In other words, whatever Christ does or says is what a perfect human being united to God would do or say.  He not only reveals God to us, but also humanity.  Look at Christ and you are looking at what it means to be truly and genuinely human.  He is what Adam was meant to be, but failed to become because of sin. 

As Christ is without sin, He is the “last (and perfect) Adam.”  He is also the “man of heaven”  because He reveals to us what heaven is like, where we will bear His image (1 Corinthians 15: 47-49).  All of this was revealed to the disciples on Mount Tabor when, with even more than the dazzling and startling power of an unexpected flash of lightning, Christ was “transfigured before them.”  In that glorious splendor, the disciples Peter, James and John received a glimpse of the End of Time before it has actually come. 

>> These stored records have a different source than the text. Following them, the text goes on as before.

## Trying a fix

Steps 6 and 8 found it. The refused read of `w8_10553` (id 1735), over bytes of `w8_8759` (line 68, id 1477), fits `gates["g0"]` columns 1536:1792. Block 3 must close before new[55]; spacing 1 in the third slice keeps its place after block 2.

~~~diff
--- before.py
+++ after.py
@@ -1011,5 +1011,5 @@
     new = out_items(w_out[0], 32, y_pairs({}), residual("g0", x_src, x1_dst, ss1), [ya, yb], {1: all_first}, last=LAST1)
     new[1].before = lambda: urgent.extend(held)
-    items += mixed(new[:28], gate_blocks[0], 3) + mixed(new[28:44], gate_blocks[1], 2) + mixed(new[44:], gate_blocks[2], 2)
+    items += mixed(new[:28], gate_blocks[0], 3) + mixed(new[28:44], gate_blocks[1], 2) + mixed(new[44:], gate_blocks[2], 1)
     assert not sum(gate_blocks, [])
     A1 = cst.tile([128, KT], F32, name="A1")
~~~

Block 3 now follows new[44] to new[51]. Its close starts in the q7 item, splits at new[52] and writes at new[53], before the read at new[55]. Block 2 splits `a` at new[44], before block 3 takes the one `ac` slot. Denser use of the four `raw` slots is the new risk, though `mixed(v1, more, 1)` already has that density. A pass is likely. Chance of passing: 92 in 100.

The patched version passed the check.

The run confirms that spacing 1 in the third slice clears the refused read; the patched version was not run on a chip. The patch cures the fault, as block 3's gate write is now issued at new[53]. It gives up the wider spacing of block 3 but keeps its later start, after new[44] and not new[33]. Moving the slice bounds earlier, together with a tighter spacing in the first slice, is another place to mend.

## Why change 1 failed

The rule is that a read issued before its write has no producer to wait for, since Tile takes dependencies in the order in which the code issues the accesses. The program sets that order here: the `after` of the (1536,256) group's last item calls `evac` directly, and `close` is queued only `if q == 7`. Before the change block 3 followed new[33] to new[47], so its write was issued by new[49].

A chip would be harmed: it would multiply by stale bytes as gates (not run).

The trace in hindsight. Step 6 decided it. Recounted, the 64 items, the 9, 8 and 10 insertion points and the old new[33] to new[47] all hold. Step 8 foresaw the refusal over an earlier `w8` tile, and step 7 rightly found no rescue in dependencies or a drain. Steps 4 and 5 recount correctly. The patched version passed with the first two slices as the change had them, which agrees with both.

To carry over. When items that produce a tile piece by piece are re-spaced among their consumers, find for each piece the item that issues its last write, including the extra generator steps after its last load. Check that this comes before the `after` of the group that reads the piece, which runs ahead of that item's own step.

That is a good deal to take in at once, so it is no wonder that the disciples “fell on their faces and were filled with awe” (Matthew 17:2,6)!  It is simultaneously no wonder that Peter made a suggestion to the Lord—“I will make three booths”—in the hope of prolonging this experience.  Through them, and our celebration of the Feast, we receive that same glimpse.  The King reveals to us His Kingdom, so that we may be attracted to it and then live for it.  In that sense we are future-oriented as Christians.

But if Christ is the perfect human being, then He is such because of His obedience to His heavenly Father.  He is always “obedient unto death, even death on a cross” (Philippians 2:8).  This is why the Lord came down from the mountain. Neither He nor the disciples were able to linger there.  He had yet to accomplish His “exodus” at Jerusalem ( Luke 9:31).  This is clearly an allusion to the Cross and Resurrection. 

In fact, Christ was “made perfect” because “He learned obedience through what He suffered” (Hebrews 5:8-9).  Christ was never not obedient to His Father!  He always said to His heavenly Father, “not my will, but Thine, be done” (Luke 22:42).  His authority and glory are firmly grounded in that obedience.  The result and consequence of this obedience is expressed by the Apostle Paul by his use of the word “therefore” in the following passage: 

“Therefore God has highly exalted Him and bestowed on Him the name which is above every name, that at the name of Jesus every knee should bow, in heaven and on earth and under the earth, and every tongue confess that Jesus Christ is Lord, to the glory of God the Father" (Philippians 2:9-11).

Saint Paul, however, is not finished with drawing out further consequences for us with another “therefore” as he continues,

“Therefore, my beloved, as you have always obeyed, so now, not only as in my presence but much more in my absence, work out your own salvation with fear and trembling, for God is at work in you, both to will and to work for His good pleasure” (Philippians 2:12-13).

It seems rather clear, “therefore,” that we must be obedient to God—like Christ was at all times and in all things—if we are to share in His glory both here and at the End of Time.